# WHAT NEEDS TO BE DONE:
Which lines of the records below contain the word "weights"? Report each of them in full.

(RECORD EXCERPTS)

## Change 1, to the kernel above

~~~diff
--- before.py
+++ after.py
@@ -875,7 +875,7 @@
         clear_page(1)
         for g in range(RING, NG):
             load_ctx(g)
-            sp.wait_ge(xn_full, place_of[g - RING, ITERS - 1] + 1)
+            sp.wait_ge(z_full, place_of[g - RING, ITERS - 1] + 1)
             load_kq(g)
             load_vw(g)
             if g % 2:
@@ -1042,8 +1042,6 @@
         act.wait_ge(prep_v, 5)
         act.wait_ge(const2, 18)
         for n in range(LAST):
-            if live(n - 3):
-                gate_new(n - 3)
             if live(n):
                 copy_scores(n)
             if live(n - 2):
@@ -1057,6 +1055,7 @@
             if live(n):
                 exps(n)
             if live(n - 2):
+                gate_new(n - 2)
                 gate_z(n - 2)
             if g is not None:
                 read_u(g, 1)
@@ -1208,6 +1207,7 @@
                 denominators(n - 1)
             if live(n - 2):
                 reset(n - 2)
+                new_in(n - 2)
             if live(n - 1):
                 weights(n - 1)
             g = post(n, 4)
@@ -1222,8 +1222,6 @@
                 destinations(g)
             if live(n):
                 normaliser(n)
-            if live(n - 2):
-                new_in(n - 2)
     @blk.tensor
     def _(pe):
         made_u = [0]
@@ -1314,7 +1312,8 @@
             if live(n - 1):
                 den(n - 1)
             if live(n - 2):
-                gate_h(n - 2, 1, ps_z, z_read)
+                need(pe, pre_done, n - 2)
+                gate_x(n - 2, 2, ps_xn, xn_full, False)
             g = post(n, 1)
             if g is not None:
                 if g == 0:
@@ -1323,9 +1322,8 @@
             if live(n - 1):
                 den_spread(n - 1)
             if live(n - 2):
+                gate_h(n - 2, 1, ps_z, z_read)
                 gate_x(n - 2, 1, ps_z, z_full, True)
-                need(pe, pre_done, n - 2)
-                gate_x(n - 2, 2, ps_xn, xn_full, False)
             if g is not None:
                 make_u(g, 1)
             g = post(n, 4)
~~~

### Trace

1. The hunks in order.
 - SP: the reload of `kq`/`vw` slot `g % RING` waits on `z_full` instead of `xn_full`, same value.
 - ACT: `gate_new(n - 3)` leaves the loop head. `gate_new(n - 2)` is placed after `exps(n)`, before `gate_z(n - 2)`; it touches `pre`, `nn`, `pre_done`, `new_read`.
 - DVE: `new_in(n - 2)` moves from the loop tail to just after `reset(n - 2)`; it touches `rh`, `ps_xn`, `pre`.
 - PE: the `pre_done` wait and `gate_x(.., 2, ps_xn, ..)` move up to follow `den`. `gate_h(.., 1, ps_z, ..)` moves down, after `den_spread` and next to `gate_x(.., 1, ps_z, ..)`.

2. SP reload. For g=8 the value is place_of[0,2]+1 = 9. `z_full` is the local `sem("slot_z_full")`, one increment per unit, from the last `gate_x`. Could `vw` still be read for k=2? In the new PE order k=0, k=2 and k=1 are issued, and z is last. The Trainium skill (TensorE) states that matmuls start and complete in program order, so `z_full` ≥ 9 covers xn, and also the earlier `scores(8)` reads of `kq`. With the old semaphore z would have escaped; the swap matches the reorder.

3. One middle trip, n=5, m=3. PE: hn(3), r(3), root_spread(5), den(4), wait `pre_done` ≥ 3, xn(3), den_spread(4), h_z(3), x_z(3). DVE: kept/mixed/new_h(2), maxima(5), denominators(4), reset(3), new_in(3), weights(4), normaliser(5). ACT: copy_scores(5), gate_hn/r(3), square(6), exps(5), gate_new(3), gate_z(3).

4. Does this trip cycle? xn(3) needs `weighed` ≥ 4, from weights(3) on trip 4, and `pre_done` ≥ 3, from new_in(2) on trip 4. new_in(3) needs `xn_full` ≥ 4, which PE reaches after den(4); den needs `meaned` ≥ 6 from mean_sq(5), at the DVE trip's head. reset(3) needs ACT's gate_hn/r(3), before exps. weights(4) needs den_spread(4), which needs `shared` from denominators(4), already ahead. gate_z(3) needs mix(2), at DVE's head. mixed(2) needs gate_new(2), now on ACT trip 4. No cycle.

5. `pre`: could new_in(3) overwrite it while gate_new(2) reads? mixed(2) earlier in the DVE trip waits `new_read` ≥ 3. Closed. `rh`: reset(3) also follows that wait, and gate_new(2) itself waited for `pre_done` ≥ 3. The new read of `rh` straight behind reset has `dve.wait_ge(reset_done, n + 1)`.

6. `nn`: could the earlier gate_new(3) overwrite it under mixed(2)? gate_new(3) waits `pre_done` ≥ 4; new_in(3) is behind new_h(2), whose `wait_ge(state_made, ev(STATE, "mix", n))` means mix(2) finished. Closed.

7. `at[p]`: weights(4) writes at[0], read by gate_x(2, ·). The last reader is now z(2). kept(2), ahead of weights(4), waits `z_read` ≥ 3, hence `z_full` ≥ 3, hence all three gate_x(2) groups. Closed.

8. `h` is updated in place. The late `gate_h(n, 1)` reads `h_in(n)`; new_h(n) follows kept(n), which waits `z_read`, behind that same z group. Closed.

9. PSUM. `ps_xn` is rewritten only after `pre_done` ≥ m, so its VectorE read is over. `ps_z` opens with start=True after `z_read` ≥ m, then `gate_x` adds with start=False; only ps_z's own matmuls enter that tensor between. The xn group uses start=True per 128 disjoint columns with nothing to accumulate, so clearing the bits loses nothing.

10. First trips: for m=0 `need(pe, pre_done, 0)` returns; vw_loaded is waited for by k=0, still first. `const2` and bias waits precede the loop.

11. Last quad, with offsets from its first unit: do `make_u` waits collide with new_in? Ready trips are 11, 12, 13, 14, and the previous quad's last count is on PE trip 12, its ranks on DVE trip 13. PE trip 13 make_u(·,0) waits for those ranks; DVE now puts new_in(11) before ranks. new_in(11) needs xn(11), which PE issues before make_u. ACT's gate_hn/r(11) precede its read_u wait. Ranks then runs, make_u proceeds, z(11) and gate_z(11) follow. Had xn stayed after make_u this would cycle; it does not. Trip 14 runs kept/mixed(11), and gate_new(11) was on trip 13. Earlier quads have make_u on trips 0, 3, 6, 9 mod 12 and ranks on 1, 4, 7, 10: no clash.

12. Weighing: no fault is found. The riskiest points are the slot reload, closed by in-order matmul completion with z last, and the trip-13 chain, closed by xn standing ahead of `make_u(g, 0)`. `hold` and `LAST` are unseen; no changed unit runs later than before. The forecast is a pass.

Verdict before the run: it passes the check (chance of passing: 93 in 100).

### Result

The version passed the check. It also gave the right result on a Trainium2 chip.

(End RECORD EXCERPTS)

# RESULT FOR THIS TASK:
                 weights(n - 1)
3. One middle trip, n=5, m=3. PE: hn(3), r(3), root_spread(5), den(4), wait `pre_done` ≥ 3, xn(3), den_spread(4), h_z(3), x_z(3). DVE: kept/mixed/new_h(2), maxima(5), denominators(4), reset(3), new_in(3), weights(4), normaliser(5). ACT: copy_scores(5), gate_hn/r(3), square(6), exps(5), gate_new(3), gate_z(3).
4. Does this trip cycle? xn(3) needs `weighed` ≥ 4, from weights(3) on trip 4, and `pre_done` ≥ 3, from new_in(2) on trip 4. new_in(3) needs `xn_full` ≥ 4, which PE reaches after den(4); den needs `meaned` ≥ 6 from mean_sq(5), at the DVE trip's head. reset(3) needs ACT's gate_hn/r(3), before exps. weights(4) needs den_spread(4), which needs `shared` from denominators(4), already ahead. gate_z(3) needs mix(2), at DVE's head. mixed(2) needs gate_new(2), now on ACT trip 4. No cycle.
7. `at[p]`: weights(4) writes at[0], read by gate_x(2, ·). The last reader is now z(2). kept(2), ahead of weights(4), waits `z_read` ≥ 3, hence `z_full` ≥ 3, hence all three gate_x(2) groups. Closed.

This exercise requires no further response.